Lua Pritchard. Courtesy photo.

Every child deserves a healthy start in life, and an opportunity to grow into a productive adult. Oral health is an essential part of that continuum. At every age, oral health is crucial to overall health.

I am a Samoan native with 30 beautiful grandchildren to love and enjoy. Growing up in Washington my grandchildren are constantly faced with the temptation of artificial sugary foods and drinks. This is one reason so many in our native Hawaiian and Pacific Islander communities suffer from poor oral health. Yet, cavities and gum disease are preventable. We must speak out and encourage parents and grandparents to learn more about how to prevent oral disease and practice good oral health behaviors at home.

We need be role models for our children. Avoiding sugary drinks, eating healthy foods and drinking fluoridated tap water to strengthen teeth should be a norm. I care deeply about the oral and overall health of my grandchildren, and all children in our community. We need to start them on a good path in life by ensuring they have good oral health, and that’s why I have become an oral health advocate.

Dental disease (also known as cavities or tooth decay) is most common childhood ailment, five times more common than asthma. Pain from dental problems makes it difficult for children to learn, sleep and eat healthy foods. Kids with oral disease are absent from school more often, and many are embarrassed to smile and participate in class.

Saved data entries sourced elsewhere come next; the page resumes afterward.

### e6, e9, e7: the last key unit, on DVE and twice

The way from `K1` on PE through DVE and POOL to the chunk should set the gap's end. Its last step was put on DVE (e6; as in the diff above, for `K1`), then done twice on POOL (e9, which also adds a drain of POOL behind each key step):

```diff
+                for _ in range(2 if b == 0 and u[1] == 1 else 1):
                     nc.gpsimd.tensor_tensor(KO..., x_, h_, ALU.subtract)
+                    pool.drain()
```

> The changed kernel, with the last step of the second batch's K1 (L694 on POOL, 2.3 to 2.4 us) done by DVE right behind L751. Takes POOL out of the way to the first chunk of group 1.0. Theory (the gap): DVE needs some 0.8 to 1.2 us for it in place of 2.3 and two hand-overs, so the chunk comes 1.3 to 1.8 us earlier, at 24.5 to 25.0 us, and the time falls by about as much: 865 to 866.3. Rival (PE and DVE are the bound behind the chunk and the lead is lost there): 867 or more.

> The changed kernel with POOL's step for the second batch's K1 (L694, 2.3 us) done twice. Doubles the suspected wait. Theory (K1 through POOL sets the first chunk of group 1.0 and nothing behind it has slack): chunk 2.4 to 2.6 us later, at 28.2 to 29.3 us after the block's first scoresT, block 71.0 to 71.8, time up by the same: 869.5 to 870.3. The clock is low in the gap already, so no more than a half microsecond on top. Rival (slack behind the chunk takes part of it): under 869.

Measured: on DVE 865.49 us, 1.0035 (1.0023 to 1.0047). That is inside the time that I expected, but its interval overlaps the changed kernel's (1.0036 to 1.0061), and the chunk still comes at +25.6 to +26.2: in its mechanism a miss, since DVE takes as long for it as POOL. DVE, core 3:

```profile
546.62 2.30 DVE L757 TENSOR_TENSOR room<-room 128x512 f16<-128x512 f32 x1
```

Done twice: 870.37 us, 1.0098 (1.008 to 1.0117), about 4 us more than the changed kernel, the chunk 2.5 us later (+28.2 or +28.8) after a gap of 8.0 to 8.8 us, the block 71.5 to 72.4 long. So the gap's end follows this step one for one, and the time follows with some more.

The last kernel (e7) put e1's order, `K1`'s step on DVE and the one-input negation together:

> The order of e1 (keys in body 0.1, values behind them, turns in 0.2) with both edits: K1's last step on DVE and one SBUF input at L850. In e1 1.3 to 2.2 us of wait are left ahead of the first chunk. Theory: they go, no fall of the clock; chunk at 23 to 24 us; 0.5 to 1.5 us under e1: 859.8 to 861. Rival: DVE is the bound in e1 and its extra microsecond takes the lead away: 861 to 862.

There is also a proven link between oral disease and heart disease, stroke, diabetes, and pregnancy complications. Getting a job, performing well at work and eating healthy foods are much more difficult for people in pain from oral disease. And far too often, people in severe pain from dental problems become dependent on painkillers, including opioids.

Surveys of Washington residents show that oral health problems tend to be highest in communities of color and in low-income communities. For example, the most recent Smile Survey for King County, conducted by the Washington Department of Health, showed that 40 percent of Asian and 74 percent of Native Hawaiian and other Pacific Islander elementary school children in King County had tooth decay, compared to 31 percent of Caucasian elementary school children.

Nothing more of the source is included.